L’Encyclopédie/1re édition/SÉRAPÉON
SERAPÉON, s. m. (antiq. d’Egypte.) temple fameux d’Alexandrie, ainsi nommé parce qu’on y avoit déposé la statue du dieu Sérapis.
Rufin qui étoit à Alexandrie lorsqu’il subsistoit encore, nous en a fait la description. C’est un lieu élevé, dit-il, non par la nature, mais de main d’homme. Il est, pour ainsi dire, suspendu en l’air. Ce vaste bâtiment est quarré, & soutenu sur des voûtes depuis le rez-de-chaussée jusqu’à ce qu’on soit arrivé au plainpié du temple, auquel on monte par plus de cent degrés. Ces voûtes sont partagées en plusieurs appartemens séparés les uns des autres, qui servent à différens ministeres secrets.
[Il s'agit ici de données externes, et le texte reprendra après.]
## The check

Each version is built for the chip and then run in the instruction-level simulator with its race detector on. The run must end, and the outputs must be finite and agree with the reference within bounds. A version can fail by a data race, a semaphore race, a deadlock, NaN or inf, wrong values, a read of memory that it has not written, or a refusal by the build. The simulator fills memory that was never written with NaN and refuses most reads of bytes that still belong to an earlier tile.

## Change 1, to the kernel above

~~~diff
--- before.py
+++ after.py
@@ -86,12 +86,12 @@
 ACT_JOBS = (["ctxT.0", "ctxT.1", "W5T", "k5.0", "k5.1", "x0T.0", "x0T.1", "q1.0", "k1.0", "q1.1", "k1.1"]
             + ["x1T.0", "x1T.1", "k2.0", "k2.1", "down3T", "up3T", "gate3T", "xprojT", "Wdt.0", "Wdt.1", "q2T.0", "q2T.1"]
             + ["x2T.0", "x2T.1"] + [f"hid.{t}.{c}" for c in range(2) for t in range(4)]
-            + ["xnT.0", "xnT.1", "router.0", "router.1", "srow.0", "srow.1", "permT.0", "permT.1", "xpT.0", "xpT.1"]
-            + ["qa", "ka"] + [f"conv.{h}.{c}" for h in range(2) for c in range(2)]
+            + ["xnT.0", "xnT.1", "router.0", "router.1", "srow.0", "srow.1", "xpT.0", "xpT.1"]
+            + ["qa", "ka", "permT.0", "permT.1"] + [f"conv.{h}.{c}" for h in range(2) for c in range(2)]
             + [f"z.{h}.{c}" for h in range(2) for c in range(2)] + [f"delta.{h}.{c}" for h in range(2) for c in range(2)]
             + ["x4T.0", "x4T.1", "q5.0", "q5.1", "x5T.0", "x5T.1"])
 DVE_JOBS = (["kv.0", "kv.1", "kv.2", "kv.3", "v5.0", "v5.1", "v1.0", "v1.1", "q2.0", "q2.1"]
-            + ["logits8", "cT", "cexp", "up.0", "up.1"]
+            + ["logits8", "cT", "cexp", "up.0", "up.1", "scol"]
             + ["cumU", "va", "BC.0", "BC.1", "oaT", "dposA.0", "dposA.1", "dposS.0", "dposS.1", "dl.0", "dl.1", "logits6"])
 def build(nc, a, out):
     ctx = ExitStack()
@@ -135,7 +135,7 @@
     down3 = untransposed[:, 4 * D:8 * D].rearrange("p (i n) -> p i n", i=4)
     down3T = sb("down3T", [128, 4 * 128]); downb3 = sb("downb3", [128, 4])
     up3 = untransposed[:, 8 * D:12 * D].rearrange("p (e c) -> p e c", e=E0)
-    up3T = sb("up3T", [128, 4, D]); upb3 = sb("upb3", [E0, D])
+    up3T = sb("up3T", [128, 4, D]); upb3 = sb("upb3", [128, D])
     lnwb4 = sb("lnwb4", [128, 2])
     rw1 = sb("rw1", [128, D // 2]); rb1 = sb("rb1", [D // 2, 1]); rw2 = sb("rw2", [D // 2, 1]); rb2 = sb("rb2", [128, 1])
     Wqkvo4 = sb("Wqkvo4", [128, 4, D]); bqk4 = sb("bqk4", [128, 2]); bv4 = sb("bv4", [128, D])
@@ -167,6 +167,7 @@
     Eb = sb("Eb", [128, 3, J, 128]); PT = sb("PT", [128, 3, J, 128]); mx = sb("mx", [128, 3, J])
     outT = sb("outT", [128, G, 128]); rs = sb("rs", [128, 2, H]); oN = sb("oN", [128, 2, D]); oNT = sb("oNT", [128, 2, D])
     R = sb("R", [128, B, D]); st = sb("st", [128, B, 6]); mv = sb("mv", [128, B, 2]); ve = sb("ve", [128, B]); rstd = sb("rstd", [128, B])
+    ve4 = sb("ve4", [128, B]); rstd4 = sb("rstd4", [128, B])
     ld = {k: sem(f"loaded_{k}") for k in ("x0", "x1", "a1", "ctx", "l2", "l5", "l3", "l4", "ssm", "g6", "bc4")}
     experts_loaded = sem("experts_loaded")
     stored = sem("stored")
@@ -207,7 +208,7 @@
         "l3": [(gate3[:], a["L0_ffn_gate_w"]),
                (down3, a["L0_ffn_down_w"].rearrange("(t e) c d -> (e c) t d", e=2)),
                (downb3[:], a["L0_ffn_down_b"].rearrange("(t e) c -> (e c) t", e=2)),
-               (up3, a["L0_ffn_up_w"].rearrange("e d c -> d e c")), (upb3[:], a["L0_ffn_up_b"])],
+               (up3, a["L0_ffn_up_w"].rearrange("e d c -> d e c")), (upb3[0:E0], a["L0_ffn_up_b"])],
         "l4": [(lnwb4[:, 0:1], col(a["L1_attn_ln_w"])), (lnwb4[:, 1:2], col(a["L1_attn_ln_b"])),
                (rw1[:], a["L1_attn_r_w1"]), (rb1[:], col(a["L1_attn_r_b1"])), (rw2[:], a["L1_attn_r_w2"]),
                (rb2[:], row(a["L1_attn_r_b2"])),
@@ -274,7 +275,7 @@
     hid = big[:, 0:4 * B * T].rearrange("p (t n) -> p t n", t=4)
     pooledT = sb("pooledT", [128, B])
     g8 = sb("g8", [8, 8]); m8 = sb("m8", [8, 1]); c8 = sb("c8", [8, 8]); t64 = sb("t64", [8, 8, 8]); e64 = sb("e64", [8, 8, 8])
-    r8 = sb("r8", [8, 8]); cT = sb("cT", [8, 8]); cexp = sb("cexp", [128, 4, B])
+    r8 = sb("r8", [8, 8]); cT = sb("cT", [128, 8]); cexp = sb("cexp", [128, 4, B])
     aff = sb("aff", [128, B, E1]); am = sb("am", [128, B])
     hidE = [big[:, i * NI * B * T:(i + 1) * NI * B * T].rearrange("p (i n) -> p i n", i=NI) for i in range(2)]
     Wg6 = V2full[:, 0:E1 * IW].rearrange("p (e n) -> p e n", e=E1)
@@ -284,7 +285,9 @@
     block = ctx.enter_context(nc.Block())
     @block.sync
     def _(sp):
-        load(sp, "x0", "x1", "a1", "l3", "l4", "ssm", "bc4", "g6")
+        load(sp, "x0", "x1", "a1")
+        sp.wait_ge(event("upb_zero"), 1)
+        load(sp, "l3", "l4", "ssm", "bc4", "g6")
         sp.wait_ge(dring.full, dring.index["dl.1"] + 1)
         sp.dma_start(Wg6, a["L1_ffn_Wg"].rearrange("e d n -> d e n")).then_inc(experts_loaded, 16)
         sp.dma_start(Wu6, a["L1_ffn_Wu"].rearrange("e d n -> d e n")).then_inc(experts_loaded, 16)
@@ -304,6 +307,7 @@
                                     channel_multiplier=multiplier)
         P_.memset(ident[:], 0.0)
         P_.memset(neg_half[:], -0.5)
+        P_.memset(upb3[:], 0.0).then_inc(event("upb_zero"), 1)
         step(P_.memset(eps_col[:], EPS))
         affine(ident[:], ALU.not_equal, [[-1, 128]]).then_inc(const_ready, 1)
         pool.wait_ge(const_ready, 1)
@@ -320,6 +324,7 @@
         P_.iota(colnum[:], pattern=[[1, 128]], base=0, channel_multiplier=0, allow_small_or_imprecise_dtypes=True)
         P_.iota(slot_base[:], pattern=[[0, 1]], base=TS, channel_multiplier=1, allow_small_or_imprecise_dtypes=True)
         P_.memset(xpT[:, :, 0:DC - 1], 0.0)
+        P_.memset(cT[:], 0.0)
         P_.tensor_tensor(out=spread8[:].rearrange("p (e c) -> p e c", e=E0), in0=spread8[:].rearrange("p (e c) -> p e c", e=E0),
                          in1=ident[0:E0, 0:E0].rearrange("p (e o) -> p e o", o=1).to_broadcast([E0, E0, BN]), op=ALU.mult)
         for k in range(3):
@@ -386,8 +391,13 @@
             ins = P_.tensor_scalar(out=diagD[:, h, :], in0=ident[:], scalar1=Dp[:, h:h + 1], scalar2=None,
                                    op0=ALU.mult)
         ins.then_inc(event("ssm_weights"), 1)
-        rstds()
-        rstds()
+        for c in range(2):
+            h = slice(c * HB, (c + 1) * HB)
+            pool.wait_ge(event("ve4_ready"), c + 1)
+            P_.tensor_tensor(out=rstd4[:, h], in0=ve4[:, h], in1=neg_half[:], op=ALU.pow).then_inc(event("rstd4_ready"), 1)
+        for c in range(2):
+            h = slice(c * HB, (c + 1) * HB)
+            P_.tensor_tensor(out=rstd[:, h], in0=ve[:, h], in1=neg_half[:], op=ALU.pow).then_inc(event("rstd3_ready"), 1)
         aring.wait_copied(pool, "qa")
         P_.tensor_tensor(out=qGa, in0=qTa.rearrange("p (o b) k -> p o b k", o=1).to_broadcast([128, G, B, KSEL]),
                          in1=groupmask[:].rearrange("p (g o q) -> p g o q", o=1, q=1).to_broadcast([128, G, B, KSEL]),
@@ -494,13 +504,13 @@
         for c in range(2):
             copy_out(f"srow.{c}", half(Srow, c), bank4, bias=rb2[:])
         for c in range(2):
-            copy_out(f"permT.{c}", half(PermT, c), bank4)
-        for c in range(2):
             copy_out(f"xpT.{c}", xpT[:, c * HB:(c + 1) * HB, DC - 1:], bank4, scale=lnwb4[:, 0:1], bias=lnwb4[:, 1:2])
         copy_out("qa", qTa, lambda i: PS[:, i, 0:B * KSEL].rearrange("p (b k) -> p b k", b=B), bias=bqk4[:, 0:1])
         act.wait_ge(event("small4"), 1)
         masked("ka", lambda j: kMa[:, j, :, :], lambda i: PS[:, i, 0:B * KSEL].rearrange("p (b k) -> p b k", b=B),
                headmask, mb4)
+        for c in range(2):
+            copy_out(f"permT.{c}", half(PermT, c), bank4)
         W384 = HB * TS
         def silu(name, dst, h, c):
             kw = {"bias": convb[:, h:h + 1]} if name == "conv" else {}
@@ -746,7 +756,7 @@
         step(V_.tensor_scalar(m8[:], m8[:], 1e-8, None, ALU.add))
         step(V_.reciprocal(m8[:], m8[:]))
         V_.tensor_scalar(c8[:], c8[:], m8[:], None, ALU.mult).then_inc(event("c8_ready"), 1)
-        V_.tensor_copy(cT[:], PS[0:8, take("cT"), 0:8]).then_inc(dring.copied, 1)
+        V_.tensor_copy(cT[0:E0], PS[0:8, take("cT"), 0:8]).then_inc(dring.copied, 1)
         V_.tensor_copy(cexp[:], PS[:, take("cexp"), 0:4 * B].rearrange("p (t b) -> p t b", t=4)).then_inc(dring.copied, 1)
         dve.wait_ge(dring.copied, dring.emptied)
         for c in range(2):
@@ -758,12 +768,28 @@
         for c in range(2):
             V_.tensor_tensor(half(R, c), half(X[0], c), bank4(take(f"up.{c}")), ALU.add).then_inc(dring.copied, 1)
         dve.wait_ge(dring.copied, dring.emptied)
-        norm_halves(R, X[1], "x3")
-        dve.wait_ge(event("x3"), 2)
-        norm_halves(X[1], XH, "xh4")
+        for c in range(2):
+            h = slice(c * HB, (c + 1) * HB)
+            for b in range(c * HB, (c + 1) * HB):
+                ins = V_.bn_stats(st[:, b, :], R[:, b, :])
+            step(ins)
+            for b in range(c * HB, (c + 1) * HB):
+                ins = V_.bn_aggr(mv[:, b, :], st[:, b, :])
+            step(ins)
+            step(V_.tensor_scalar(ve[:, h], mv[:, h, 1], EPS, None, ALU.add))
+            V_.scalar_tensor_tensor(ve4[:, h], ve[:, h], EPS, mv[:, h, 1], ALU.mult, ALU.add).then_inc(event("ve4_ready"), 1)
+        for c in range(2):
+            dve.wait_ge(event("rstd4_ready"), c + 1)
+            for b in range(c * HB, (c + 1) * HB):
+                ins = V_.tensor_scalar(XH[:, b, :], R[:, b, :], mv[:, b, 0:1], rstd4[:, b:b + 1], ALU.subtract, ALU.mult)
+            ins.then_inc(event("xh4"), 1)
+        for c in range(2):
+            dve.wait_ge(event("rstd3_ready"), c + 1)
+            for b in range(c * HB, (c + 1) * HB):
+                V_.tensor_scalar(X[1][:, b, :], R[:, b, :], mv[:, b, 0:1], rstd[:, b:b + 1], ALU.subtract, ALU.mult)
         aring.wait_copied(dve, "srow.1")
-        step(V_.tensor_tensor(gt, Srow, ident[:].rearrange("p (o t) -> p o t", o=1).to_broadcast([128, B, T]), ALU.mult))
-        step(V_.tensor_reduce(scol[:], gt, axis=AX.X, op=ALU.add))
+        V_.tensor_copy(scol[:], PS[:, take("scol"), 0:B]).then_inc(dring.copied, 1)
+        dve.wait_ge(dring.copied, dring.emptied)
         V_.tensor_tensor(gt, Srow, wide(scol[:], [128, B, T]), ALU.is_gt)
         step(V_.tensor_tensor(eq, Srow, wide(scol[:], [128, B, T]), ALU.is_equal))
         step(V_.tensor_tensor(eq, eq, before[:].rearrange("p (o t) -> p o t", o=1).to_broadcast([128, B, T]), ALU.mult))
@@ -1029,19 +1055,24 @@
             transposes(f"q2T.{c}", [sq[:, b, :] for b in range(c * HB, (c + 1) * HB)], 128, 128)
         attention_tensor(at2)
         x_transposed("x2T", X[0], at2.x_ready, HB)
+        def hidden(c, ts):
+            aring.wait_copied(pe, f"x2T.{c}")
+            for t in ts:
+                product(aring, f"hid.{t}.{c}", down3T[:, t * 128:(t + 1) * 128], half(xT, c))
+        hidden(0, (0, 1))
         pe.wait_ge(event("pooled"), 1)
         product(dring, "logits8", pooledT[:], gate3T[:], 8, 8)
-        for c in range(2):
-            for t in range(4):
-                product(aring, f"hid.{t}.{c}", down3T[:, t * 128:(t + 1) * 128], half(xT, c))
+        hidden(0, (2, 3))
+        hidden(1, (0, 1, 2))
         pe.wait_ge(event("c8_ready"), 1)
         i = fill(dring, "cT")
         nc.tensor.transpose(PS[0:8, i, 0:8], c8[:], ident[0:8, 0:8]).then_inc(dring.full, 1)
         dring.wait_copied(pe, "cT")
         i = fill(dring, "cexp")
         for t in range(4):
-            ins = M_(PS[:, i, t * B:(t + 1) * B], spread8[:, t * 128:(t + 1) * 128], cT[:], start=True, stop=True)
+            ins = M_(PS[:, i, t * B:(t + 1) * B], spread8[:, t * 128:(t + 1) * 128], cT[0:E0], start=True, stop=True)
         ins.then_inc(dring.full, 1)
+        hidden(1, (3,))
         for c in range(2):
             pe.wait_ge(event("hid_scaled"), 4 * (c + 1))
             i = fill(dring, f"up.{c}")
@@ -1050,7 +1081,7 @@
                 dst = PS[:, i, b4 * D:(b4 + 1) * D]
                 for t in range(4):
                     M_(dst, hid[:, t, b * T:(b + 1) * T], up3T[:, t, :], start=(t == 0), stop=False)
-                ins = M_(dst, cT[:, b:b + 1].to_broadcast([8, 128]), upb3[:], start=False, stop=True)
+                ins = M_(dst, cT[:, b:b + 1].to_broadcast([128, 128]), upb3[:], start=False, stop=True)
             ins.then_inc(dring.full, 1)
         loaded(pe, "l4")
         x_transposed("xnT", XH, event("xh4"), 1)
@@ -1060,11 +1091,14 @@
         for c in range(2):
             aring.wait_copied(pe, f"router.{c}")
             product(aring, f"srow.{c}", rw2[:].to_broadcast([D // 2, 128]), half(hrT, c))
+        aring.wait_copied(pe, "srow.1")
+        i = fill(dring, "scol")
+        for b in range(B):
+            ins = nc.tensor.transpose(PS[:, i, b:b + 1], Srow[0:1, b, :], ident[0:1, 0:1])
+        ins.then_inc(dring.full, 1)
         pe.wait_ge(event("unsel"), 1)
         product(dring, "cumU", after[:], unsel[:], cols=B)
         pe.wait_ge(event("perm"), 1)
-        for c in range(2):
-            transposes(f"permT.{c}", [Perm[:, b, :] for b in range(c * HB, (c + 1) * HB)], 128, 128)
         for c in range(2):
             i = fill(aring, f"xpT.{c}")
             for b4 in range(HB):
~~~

Sur ces voûtes en-dehors sont de grandes salles pour conférer, des refectoires, & la maison où demeurent ceux qui ont la garde du temple. En-dedans régnoient des portiques qui composoient une espece de cloître au-tour de ce bâtiment quarré. C’étoit au milieu de ce cloître que s’élevoit le temple de Sérapis orné de colonnes, & dont les murs étoient de marbre.
Ptolomée, fils de Lagus, l’avoit fait bâtir, selon Tacite, dans un lieu où il y avoit eu long-tems auparavant une chapelle consacrée à Sérapis & à Isis, sur une petite éminence dans le quartier nommé Rhacotis, dont il faisoit le plus bel ornement.
Théophile, patriarche d’Alexandrie, ayant pris la résolution de ruiner absolument le paganisme dans la capitale de l’Egypte, fit tout ce qu’il put pour obtenir des ordres afin de mettre en exécutoon son dessein. Il obtint en effet de l’empereur Théodose en 390, un édit qui lui permettoit de démolir tous les temples.
L’expédition de Théophile se fit avec tout le zele destructeur dont il étoit capable, & il n’étoit pas petit. Les choses ne se passerent pas sans tumulte ; les payens, au rapport des auteurs ecclésiastiques, outrés de ce qu’on vouloit abolir leur ancienne religion, se retirerent dans le Sérapéon, comme dans une citadelle ; de-là ils se défendirent, & soutinrent les attaques des chrétiens. Quelques philosophes s’étoient mélés dans cette émeute en faveur de leurs compatriotes ; mais Théophile appuyé du préfet d’Alexandrie & du commandant des troupes, ayant eu l’avantage, un grand nombre de savans du paganisme cruellement persécutés, furent obligés de prendre la fuite, & de se disperser dans plusieurs villes de l’empire. On nomme entre autres le philosophe Olympus & les grammairiens Ammonius & Helladius. Ce magnifique temple de Sérapis fut détruit de fond en comble, & quelque tems après on bâtit à sa place une église à laquelle on donna le nom de l’empereur Arcadius.
Ce temple avoit une bibliotheque qui devint très célebre, & qui n’étoit cependant qu’un supplément de la bibliotheque d’Alexandrie, aussi l’appelloit-on sa fille ; mais avec le tems cette fille devint belle & grande ; elle échappa aux flammes qui consumerent celle d’Alexandrie. On croit que ce fut dans le Sérapéon que Cléopatre mit les deux cens mille volumes de celle de Pergame, dont Marc-Antoine lui fit présent. Cette addition & d’autres que les conjonctures amenerent, rendirent la bibliotheque du Sérapéon plus nombreuse que celle dont elle tiroit sa naissance. Pillée plus d’une fois pendant les révolutions de l’empire romain, elle se rétablit toujours de ses pertes. En un mot, elle a subsisté ouvrant ses trésors aux curieux jusqu’au vij. siecle, qu’elle eut enfin le même sort que sa mere, & qu’elle fut brûlée par les Sarrasins quand ils prirent Alexandrie l’an de J. C. 642. (D. J.)